** Data section follows **

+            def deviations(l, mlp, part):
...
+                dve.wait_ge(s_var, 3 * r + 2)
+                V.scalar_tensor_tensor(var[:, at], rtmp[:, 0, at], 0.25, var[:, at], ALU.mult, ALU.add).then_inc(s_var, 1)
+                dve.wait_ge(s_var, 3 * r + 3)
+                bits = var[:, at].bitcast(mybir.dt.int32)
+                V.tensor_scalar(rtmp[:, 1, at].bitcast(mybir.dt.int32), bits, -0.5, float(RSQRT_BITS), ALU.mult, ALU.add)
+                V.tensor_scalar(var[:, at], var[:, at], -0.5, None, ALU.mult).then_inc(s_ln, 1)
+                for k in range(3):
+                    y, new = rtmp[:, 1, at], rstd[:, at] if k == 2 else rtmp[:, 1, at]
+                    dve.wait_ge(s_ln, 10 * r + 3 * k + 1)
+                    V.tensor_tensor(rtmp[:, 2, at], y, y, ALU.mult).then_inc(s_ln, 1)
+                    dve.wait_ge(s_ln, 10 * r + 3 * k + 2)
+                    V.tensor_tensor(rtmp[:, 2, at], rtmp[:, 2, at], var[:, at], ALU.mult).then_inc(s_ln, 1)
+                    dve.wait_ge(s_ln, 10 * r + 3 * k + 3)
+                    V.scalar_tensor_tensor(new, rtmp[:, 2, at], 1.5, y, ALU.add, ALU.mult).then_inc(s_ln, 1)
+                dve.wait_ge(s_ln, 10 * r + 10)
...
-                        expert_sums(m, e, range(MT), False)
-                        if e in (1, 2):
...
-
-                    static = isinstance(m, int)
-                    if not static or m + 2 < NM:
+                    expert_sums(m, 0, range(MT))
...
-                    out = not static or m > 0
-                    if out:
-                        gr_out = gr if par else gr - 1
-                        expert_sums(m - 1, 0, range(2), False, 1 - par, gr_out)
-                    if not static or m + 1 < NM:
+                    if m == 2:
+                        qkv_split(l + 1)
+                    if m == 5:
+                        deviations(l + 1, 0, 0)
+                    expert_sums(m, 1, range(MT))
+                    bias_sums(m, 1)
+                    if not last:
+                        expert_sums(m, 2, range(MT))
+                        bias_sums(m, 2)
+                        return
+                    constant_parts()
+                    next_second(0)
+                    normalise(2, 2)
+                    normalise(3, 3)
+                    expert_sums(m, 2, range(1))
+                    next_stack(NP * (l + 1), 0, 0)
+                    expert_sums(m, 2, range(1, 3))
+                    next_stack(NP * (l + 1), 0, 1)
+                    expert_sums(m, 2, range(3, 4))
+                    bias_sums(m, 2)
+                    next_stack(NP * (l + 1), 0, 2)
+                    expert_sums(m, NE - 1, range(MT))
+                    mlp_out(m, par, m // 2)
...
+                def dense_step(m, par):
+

** End of Data section **
** Data section follows **

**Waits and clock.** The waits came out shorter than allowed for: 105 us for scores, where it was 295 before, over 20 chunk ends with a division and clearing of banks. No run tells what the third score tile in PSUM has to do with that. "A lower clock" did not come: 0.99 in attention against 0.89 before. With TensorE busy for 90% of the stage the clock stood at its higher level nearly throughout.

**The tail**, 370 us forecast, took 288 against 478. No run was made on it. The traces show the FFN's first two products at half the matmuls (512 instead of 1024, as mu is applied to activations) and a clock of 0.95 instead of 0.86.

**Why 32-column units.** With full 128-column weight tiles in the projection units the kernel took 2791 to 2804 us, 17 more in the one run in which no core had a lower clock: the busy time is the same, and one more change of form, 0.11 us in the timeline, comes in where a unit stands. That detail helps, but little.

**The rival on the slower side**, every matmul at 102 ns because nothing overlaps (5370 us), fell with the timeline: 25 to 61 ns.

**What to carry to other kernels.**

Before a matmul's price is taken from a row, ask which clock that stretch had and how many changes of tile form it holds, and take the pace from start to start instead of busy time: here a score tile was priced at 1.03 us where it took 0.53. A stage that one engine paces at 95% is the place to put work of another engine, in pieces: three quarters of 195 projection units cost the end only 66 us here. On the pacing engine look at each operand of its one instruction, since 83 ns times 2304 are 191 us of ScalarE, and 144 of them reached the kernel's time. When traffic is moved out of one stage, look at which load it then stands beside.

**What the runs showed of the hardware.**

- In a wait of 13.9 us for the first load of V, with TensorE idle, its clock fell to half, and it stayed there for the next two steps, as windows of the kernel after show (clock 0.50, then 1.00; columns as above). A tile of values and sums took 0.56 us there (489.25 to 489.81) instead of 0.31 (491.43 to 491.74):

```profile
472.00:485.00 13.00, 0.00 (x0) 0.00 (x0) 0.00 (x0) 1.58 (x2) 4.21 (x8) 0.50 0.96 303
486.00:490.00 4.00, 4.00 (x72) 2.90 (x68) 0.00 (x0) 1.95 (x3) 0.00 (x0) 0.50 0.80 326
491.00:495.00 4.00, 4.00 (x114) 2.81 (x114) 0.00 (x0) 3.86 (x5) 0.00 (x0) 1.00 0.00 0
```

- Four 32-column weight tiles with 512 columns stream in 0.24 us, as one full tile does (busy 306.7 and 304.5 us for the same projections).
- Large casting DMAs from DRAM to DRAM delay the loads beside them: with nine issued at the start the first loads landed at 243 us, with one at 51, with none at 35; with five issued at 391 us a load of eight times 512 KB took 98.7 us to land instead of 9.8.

** End of Data section **

## Task:
In the records, find every line that has the string "which" and copy it.

## Final answer:
**Why 32-column units.** With full 128-column weight tiles in the projection units the kernel took 2791 to 2804 us, 17 more in the one run in which no core had a lower clock: the busy time is the same, and one more change of form, 0.11 us in the timeline, comes in where a unit stands. That detail helps, but little.
Before a matmul's price is taken from a row, ask which clock that stretch had and how many changes of tile form it holds, and take the pace from start to start instead of busy time: here a score tile was priced at 1.03 us where it took 0.53. A stage that one engine paces at 95% is the place to put work of another engine, in pieces: three quarters of 195 projection units cost the end only 66 us here. On the pacing engine look at each operand of its one instruction, since 83 ns times 2304 are 191 us of ScalarE, and 144 of them reached the kernel's time. When traffic is moved out of one stage, look at which load it then stands beside.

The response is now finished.